> EXERCISE
Search the material below for lines containing the string "gathered", and copy every one you find.

+ + + +

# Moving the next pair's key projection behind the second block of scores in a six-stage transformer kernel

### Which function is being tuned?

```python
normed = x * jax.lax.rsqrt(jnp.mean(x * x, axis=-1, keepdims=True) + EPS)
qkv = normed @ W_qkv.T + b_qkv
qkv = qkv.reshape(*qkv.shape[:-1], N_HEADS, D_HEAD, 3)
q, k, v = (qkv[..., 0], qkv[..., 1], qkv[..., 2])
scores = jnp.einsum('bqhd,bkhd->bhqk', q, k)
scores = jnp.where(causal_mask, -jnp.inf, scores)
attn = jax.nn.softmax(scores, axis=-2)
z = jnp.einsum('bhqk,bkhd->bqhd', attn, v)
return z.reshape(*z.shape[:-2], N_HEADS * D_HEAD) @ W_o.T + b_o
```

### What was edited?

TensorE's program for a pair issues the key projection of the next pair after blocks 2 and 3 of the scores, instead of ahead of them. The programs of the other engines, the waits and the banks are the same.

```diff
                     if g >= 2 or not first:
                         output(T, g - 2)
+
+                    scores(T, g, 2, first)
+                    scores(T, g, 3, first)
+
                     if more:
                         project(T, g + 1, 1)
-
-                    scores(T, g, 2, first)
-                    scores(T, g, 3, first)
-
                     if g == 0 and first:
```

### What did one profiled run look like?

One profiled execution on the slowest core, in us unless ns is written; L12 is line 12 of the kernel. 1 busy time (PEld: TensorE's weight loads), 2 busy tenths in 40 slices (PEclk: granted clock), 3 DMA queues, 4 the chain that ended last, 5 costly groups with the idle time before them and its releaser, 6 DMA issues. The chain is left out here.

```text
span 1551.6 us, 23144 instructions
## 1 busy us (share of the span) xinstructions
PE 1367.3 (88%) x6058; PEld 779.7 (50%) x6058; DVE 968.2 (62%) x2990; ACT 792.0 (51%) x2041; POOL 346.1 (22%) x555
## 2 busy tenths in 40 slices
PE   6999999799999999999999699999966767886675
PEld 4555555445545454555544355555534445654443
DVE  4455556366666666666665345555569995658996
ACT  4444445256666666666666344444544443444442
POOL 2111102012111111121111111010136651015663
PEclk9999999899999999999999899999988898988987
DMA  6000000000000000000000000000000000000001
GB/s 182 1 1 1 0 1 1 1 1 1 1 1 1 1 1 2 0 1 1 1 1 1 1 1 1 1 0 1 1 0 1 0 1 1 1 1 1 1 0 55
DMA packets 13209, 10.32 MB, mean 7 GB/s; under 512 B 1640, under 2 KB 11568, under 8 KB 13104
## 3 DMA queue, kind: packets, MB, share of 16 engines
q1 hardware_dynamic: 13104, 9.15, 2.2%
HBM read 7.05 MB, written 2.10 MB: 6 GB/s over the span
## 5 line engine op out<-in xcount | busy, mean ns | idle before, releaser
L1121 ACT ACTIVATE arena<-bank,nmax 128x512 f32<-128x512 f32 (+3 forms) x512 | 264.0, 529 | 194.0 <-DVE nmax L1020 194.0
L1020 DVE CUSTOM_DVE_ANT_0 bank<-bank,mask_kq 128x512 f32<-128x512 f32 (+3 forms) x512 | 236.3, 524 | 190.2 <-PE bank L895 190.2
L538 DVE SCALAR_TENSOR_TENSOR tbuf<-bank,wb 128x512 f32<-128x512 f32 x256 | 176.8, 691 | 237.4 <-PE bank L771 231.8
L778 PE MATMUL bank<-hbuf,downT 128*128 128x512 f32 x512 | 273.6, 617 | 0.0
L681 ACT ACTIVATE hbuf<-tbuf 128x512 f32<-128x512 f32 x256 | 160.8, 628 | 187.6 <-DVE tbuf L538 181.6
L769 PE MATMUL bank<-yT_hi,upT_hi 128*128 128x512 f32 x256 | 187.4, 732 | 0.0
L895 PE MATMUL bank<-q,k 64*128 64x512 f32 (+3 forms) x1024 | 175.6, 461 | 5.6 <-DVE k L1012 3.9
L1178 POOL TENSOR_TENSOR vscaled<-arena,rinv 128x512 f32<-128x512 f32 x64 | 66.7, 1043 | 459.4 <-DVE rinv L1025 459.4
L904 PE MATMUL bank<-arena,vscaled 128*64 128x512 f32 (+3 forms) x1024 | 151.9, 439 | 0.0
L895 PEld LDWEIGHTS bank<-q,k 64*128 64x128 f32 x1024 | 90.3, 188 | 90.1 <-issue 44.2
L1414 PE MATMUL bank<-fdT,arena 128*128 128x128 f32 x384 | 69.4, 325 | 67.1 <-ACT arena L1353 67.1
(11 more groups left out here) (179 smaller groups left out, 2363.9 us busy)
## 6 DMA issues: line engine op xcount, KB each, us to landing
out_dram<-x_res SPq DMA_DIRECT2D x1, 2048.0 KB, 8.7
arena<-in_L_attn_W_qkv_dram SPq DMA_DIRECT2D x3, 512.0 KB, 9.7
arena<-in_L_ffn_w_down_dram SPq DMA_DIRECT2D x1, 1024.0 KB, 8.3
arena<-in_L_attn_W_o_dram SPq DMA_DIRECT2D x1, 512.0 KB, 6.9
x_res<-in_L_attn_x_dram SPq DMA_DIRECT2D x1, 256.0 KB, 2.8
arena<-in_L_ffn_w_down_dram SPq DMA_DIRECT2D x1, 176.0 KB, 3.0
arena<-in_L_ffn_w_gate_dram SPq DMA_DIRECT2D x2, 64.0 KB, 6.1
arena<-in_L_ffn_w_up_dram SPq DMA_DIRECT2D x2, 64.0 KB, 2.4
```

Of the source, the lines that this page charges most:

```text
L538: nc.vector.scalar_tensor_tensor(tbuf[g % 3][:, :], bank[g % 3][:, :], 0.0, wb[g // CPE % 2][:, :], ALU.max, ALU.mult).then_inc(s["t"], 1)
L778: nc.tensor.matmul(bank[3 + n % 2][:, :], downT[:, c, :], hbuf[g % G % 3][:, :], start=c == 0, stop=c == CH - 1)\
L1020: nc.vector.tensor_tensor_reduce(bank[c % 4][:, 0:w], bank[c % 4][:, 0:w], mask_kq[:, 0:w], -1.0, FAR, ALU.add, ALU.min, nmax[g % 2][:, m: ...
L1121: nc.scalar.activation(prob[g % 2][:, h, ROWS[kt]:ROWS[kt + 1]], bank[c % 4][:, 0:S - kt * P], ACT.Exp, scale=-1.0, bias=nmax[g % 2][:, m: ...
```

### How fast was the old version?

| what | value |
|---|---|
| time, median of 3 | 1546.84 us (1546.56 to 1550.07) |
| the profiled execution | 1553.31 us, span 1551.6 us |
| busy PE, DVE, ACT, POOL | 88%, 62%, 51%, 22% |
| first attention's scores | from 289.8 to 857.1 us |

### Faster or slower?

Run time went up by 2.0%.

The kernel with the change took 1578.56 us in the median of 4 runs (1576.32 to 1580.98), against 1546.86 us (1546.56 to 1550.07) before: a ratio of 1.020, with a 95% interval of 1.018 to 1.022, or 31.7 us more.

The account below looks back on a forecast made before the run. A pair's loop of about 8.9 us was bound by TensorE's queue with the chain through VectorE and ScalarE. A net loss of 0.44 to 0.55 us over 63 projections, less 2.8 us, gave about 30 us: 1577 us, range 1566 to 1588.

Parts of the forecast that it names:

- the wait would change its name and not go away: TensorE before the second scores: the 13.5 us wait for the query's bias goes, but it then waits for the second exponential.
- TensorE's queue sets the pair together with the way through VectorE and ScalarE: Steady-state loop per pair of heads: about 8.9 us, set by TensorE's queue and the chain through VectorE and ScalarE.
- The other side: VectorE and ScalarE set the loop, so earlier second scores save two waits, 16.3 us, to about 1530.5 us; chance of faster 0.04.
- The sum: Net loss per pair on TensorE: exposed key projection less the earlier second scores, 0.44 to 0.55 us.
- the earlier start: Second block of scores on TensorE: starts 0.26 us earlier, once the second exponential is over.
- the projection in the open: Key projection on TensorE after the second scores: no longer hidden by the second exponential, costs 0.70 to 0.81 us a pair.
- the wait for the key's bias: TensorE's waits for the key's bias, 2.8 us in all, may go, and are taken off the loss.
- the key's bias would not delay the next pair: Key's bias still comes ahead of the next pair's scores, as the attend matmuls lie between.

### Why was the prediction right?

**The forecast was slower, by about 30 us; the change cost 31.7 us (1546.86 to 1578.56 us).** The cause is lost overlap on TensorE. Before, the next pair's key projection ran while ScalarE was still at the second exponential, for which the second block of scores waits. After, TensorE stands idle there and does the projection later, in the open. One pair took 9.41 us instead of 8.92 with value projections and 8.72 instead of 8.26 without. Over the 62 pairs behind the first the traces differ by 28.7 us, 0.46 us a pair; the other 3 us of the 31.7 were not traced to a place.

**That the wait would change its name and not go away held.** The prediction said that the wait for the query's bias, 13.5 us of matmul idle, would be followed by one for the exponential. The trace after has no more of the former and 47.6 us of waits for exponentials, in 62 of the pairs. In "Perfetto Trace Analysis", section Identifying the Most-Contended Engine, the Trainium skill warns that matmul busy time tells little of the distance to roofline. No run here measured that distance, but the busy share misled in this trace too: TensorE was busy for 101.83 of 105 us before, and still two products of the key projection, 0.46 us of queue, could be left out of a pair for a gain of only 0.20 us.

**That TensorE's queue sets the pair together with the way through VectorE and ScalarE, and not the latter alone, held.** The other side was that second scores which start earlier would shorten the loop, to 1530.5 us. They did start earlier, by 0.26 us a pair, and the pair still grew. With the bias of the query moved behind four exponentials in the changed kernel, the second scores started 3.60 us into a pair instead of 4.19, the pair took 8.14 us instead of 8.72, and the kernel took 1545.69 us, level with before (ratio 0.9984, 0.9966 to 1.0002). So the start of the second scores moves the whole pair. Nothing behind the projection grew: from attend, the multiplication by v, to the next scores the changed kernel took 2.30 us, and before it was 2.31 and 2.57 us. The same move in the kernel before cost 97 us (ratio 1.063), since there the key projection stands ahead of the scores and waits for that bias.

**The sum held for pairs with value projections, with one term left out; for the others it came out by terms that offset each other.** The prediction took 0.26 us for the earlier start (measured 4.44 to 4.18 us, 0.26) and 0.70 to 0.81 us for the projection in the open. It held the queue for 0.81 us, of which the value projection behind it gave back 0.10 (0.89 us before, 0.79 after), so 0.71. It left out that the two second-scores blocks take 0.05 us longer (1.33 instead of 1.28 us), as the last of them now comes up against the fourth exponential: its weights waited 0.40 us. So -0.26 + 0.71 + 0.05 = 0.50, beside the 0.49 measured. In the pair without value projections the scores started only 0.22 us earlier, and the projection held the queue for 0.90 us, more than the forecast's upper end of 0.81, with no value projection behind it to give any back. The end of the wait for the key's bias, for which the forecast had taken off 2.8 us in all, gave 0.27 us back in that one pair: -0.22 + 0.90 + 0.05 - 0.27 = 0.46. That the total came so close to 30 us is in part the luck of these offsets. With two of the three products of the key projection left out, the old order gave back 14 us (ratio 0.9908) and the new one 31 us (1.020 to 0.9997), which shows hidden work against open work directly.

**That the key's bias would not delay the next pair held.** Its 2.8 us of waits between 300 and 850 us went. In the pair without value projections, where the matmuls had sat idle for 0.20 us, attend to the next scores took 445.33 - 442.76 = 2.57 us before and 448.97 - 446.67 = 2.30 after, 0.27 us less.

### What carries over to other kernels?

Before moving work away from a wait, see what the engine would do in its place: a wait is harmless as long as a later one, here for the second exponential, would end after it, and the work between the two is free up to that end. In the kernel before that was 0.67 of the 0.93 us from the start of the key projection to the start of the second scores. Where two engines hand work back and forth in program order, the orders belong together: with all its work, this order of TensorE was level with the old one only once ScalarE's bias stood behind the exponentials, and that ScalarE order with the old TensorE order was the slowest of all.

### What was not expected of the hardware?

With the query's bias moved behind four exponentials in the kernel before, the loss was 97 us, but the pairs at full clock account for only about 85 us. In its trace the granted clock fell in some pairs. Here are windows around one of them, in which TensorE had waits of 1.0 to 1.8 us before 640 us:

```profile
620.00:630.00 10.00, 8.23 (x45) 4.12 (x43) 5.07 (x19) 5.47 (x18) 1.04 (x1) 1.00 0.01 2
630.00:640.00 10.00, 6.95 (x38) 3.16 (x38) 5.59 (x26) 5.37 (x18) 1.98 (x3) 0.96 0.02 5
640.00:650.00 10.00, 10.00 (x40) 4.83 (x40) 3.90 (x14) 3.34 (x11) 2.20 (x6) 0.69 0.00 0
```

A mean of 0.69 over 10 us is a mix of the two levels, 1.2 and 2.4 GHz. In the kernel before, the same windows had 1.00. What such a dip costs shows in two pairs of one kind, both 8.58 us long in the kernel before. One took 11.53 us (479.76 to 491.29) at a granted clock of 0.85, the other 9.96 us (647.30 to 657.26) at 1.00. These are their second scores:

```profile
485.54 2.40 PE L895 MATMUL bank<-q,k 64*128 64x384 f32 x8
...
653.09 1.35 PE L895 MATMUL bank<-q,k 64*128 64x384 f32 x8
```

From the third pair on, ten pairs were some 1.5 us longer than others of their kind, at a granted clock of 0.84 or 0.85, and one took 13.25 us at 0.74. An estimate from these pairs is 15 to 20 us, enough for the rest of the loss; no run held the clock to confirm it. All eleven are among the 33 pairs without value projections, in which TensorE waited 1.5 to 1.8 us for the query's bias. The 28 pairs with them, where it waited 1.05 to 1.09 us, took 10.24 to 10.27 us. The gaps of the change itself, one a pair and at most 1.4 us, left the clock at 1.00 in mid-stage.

+ + + +

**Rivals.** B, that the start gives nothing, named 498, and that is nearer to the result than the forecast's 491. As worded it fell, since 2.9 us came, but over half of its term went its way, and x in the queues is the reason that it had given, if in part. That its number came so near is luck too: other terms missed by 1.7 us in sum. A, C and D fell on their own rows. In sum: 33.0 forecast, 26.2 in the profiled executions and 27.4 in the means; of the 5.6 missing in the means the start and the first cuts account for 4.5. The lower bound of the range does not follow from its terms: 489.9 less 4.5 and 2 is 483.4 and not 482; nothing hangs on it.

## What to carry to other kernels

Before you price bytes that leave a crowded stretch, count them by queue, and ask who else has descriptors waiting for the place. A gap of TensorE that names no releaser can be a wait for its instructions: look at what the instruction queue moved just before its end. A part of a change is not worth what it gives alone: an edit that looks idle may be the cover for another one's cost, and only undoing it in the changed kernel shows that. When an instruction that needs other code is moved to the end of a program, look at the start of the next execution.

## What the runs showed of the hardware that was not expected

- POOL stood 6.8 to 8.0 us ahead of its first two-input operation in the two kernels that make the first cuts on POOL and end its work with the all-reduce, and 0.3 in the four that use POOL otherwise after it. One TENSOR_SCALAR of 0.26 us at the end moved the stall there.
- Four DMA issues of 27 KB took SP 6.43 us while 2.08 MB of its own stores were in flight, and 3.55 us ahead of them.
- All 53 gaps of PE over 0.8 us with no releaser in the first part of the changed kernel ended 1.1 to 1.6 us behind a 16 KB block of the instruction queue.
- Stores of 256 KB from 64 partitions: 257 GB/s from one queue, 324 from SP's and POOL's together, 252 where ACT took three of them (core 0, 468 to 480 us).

+ + + +

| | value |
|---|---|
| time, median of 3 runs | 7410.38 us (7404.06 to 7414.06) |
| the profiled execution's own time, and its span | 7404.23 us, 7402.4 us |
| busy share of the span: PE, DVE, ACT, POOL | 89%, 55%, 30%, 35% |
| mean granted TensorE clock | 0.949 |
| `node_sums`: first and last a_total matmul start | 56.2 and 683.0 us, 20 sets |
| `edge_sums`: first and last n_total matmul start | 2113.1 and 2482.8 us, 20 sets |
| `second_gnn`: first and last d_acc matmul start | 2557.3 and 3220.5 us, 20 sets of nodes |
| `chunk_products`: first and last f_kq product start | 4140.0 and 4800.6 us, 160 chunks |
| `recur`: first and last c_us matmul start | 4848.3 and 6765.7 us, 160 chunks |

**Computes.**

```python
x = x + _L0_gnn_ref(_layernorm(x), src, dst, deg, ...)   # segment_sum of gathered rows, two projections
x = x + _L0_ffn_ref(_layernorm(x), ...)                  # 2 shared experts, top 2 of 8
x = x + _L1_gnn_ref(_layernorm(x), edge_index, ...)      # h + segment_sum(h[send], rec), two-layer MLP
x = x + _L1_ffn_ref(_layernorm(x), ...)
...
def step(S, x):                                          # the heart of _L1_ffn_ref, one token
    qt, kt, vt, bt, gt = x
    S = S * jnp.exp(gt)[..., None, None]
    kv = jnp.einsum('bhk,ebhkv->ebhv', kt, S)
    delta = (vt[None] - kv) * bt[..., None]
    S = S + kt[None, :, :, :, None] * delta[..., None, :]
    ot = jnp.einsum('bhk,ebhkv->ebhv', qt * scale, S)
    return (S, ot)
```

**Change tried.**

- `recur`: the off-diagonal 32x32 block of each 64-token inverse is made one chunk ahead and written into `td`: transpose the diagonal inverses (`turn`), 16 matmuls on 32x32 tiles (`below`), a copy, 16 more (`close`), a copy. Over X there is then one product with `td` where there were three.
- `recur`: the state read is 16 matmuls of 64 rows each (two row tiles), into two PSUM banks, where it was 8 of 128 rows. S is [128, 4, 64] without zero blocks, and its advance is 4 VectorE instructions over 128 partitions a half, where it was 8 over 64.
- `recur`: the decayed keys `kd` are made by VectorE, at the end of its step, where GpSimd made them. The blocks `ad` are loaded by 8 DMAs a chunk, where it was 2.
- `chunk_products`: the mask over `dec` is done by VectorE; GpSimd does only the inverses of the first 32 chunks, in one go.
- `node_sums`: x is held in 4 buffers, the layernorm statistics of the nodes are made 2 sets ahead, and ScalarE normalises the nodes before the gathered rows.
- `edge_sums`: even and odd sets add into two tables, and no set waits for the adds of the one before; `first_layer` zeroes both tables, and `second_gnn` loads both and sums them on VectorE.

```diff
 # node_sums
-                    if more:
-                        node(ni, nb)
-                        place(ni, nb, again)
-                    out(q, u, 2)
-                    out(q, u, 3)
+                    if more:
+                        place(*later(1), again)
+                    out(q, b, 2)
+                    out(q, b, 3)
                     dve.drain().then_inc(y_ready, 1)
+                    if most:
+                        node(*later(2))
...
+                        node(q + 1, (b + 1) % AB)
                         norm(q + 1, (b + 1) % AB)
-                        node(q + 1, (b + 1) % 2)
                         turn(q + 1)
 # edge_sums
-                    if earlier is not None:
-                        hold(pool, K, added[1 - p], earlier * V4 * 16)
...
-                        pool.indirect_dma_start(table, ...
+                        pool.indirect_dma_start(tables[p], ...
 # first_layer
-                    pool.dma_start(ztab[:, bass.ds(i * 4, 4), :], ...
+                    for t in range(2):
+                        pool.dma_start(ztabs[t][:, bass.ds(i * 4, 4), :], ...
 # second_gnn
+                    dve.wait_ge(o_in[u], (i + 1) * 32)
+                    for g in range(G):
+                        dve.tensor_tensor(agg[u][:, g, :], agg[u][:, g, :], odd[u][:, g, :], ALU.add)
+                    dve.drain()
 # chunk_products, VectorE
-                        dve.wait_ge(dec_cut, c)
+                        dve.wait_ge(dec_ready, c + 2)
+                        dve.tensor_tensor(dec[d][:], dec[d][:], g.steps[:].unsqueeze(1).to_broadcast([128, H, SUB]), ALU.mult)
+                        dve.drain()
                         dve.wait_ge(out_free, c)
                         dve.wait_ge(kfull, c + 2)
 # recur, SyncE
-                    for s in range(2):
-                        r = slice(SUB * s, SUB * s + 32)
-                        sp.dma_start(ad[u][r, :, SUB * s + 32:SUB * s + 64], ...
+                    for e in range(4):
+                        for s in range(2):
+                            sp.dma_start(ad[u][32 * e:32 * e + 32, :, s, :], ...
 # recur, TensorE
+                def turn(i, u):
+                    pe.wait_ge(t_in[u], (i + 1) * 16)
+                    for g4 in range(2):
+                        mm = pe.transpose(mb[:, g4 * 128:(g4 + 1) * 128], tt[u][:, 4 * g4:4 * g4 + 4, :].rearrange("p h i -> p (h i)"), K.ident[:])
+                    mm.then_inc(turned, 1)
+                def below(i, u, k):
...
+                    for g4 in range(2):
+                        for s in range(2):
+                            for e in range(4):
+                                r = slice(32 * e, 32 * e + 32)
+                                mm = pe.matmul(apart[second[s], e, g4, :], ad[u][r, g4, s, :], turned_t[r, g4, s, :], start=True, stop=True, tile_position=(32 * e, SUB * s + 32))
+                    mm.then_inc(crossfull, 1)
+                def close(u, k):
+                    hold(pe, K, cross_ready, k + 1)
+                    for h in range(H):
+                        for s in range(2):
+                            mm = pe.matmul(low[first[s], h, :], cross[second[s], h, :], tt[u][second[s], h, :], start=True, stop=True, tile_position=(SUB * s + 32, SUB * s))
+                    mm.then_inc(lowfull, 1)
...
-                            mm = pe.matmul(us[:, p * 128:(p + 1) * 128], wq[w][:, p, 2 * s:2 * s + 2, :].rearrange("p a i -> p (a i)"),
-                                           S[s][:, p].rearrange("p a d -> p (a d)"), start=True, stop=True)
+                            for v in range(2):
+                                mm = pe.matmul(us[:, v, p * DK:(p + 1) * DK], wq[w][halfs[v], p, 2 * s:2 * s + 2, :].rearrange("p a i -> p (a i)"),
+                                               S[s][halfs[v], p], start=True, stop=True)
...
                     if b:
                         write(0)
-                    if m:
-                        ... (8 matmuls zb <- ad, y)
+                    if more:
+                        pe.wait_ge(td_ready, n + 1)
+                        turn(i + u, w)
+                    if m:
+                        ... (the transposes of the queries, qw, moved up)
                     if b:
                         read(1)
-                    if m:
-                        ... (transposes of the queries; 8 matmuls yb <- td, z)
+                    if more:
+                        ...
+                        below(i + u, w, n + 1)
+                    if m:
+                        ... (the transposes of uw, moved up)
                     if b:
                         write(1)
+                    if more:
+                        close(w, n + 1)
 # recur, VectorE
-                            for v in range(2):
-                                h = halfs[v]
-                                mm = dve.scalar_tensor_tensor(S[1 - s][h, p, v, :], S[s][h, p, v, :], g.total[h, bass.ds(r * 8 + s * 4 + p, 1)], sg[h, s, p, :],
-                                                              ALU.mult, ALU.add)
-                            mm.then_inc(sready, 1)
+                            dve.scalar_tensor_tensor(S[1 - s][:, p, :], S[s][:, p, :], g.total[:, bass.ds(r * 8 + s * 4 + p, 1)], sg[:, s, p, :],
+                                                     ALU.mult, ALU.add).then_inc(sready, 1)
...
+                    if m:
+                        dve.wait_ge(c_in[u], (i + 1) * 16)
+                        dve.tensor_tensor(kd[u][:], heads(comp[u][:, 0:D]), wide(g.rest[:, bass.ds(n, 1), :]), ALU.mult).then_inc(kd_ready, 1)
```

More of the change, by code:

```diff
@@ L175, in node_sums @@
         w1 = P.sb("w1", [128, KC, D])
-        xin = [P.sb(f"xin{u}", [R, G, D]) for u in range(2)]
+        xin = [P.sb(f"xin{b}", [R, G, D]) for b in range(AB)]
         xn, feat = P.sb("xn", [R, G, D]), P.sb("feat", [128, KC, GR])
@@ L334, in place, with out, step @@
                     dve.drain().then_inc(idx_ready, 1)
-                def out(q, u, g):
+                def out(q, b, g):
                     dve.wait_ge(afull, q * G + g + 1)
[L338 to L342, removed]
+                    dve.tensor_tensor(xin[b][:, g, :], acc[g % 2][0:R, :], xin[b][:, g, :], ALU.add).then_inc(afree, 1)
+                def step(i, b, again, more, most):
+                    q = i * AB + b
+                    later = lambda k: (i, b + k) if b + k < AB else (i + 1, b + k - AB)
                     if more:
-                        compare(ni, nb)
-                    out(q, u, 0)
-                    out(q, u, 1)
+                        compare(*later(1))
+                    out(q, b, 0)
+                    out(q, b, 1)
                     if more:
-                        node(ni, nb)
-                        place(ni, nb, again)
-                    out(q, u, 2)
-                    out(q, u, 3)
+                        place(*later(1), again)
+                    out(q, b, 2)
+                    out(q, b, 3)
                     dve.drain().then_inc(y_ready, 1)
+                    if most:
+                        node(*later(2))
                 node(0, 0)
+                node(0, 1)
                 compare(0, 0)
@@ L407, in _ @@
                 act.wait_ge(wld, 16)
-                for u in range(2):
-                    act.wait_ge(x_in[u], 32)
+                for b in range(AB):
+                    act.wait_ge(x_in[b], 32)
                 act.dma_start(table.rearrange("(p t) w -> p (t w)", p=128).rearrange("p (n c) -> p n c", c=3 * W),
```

+ + + +

> RESPONSE
x = x + _L0_gnn_ref(_layernorm(x), src, dst, deg, ...)   # segment_sum of gathered rows, two projections
- `node_sums`: x is held in 4 buffers, the layernorm statistics of the nodes are made 2 sets ahead, and ScalarE normalises the nodes before the gathered rows.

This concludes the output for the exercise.